The UN said that ambulances and other vehicles had been buried in sand by bulldozers alongside the bodies of the dead, in what seems to have been an attempt to conceal the murders. The United Nations video sequences taken by the recovery team have shown a crushed UN vehicle, ambulances and a fire truck which had been flattened and buried in the sand by the Israeli army.
“It’s a hard blow for us … These people were slaughtered,” Jens Laerke, spokesperson for the United Nations Coordination Office on Tuesday. “Normally, we are not short of words and we are the spokespersons, but sometimes we find it difficult to find them. This is one of these cases. “
The Israeli army said that his “initial evaluation” of the incident found that his troops had opened fire on several vehicles “advancing with suspicion to FDI troops without headlights or emergency signals”, and has so far, without proof, that Hamas fighters and other activists had used ambulances to hide.
The Israeli defense forces have so far not answered the questions, first asked on Monday, about the reports that the bodies and their vehicles had been buried or the allegations that some had been slaughtered after being detained.
Dr. Bashar Murad, director of health programs of the Red Crescent in Gaza, said that at least one of the organizations recovered from paramedical paramedics had been linked to the hands, and that one of the paramedical paramedics had been on appeal to the ambulance distributor when the attack took place.
During this call, Murad said, shots fired at close range could be heard as well as the voices of Israeli soldiers on the scene speaking in Hebrew, ordering the detention of at least certain paramedical ambulancers.
“The shots were taken from a distance. They could be heard during the call between the signal manager and the medical teams who survived and telephoned the ambulance center to get help. The soldiers’ voices were clearly audible in Hebrew and very close, as well as the sound of gunshots.”
“Gather them to the wall and provide constraints to attach them,” was one of the lines which, according to Murad, could be heard by the distributor. He said the call had not been recorded.

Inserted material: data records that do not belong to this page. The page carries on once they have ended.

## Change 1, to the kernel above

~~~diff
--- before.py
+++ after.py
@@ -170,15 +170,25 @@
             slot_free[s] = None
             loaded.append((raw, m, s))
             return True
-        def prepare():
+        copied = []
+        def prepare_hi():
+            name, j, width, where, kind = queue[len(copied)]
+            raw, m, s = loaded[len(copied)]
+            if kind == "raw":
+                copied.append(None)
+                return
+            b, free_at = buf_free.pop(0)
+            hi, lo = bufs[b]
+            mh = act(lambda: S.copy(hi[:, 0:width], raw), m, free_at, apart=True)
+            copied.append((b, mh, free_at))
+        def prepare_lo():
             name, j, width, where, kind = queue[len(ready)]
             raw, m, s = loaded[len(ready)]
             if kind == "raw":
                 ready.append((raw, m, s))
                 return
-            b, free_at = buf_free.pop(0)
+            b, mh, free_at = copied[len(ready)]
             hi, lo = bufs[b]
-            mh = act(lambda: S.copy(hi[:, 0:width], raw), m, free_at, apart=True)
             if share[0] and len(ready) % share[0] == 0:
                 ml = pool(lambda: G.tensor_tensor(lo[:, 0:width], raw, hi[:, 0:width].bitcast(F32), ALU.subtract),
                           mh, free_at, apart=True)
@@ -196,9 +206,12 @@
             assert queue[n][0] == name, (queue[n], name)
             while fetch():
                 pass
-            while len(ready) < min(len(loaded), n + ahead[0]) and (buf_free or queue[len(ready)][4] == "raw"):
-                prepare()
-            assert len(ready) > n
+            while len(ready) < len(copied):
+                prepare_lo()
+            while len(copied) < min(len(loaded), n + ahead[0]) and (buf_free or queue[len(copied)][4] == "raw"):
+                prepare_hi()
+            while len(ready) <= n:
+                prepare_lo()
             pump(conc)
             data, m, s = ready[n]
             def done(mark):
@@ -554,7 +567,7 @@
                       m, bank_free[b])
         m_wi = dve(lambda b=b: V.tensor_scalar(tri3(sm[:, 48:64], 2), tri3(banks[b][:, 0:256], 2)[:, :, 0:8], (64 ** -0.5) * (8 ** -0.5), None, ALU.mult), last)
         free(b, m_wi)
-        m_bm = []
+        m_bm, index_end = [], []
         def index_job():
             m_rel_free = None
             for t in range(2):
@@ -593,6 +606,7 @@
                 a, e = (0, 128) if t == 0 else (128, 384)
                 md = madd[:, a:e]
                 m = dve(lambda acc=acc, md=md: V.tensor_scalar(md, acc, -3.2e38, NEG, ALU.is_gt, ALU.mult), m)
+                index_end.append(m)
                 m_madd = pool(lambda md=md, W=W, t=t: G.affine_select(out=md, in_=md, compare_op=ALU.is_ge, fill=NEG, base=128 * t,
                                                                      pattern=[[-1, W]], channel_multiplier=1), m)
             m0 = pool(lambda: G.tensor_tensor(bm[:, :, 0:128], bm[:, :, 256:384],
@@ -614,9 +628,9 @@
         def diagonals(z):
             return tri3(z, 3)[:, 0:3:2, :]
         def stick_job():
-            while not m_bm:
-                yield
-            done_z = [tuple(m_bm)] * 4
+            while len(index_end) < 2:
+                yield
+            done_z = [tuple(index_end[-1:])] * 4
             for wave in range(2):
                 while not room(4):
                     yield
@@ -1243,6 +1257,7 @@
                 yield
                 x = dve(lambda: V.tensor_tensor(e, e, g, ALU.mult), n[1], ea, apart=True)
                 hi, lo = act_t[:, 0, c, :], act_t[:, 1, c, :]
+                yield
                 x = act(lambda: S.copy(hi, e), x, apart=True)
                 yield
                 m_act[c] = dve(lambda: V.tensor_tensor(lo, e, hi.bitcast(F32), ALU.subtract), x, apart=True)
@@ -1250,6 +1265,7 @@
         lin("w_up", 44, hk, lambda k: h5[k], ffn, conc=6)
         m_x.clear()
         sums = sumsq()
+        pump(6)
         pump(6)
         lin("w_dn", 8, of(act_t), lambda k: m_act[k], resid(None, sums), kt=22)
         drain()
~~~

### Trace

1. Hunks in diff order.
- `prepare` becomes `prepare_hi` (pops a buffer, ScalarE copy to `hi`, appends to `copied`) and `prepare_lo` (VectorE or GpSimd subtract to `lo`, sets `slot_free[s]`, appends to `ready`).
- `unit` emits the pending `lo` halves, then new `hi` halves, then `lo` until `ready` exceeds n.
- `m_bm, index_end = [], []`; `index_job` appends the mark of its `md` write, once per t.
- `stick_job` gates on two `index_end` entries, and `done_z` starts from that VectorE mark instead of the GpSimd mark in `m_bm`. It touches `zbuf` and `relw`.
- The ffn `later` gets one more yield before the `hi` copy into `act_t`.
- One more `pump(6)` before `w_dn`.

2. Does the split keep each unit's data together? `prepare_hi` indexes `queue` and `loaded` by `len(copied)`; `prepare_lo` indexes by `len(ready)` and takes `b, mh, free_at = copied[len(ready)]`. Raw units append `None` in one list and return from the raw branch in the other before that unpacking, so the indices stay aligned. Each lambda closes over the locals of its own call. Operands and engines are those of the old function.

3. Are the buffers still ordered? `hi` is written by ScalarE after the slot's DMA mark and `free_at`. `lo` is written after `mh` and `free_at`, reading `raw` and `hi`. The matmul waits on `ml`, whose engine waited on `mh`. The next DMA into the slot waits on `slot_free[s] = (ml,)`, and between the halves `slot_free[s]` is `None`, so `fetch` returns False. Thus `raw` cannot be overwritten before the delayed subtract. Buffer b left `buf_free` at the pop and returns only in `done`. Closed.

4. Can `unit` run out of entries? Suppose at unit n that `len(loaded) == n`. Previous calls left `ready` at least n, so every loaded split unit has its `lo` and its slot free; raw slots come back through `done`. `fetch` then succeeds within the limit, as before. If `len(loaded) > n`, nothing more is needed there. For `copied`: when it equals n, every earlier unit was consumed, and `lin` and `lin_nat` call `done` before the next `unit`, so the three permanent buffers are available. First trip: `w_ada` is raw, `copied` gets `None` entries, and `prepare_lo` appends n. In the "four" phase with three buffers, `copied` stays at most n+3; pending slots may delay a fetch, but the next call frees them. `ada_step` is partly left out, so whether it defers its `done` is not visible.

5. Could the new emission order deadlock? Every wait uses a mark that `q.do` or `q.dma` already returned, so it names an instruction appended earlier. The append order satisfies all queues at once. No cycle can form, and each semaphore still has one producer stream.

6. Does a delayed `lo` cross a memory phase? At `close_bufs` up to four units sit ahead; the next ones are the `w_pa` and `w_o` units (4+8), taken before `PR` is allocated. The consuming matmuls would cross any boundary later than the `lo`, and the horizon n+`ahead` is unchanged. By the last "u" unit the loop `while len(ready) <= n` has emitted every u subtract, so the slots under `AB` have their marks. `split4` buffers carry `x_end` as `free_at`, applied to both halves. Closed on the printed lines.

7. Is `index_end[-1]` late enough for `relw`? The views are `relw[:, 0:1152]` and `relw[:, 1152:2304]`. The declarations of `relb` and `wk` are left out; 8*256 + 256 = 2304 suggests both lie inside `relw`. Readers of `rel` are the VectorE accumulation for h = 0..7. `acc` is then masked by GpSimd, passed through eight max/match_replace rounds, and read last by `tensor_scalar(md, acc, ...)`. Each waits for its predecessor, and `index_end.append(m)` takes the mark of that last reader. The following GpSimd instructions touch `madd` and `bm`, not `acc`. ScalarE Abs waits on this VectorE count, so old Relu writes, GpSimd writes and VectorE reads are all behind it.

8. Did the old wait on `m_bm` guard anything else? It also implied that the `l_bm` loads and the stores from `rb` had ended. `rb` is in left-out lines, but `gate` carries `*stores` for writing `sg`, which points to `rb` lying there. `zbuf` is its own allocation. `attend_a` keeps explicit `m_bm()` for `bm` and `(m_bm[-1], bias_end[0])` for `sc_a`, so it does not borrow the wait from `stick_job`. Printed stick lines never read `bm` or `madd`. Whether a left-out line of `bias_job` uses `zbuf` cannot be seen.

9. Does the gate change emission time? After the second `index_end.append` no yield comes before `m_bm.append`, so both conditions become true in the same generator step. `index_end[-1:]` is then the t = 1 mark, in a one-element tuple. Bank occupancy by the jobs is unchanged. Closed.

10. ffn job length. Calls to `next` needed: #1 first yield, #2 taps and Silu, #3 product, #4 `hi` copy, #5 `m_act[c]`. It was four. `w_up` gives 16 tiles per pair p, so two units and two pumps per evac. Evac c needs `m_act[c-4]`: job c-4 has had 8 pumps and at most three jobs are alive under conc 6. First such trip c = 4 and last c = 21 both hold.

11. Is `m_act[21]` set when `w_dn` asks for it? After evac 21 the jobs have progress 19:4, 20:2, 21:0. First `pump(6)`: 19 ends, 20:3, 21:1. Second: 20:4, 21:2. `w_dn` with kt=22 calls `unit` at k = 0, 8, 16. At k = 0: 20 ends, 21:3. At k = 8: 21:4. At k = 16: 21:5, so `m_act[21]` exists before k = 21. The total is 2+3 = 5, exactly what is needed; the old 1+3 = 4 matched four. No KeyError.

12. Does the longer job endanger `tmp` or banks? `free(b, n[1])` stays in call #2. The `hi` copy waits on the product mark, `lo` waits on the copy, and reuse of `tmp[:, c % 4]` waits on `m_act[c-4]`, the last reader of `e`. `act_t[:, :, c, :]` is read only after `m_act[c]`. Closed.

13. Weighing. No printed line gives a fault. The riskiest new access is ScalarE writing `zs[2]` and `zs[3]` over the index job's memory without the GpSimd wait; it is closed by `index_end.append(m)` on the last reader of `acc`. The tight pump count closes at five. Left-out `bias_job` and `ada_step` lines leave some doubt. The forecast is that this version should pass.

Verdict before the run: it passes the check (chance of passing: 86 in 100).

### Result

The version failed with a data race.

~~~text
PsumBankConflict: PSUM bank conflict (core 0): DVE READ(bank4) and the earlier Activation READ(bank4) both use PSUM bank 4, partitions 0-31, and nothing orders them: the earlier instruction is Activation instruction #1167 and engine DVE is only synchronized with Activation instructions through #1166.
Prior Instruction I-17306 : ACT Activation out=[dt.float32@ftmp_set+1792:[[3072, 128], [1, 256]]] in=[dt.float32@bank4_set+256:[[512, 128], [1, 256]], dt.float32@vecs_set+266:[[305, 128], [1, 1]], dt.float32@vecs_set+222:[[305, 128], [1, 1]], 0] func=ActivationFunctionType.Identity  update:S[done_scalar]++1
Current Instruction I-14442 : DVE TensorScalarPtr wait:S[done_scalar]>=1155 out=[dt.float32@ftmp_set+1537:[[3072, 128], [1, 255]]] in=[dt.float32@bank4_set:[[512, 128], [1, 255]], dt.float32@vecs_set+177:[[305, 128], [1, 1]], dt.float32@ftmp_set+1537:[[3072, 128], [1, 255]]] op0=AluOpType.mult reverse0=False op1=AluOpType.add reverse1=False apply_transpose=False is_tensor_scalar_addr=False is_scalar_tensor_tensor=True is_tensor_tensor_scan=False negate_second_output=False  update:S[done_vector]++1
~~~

Mahmoud Basal, spokesperson for the Palestinian Civil Defense in Gaza, said that the bodies had been found with at least about 20 shots in each of them and confirmed that at least one of them had his linked legs. “
In a statement published on Monday, the Gaza Ministry of Health said: “They were executed, some of them handcuffed and suffered injury to the head and chest. They were buried in a deep hole to prevent the identification of their identity.”
On Monday, the FDIs issued evacuation orders covering most of Rafah, indicating that it could soon launch another important field operation, eight days after paramedical paramedics and rescuers were killed.
According to the Red Crescent, an ambulance was sent to harvest the victims of the air strike in the early hours of March 23 and called for a support ambulance. The first ambulance arrived at the hospital safely, but the contact was lost with the support ambulance at 3:30 am. A first report on the scene said he had been shot and that the two paramedical paramedics inside killed.
The president of the Palestinian Red Crescent, Dr Younis al-Khatib, said that the FDI had hampered the collection of bodies for several days. The FDI said that it had facilitated the evacuation of bodies as soon as “operational circumstances” allowed.
“The bodies have been recovered with difficulties because they were buried in the sand, some showing signs of decomposition,” said the Red Crescent.
Their burial had been discouraged while waiting for the autopsies at Nasser Hospital in Khan Younis. Autopsies have now been produced, according to hospital sources, and a full report should be submitted to the Ministry of Health in Gaza within 10 days.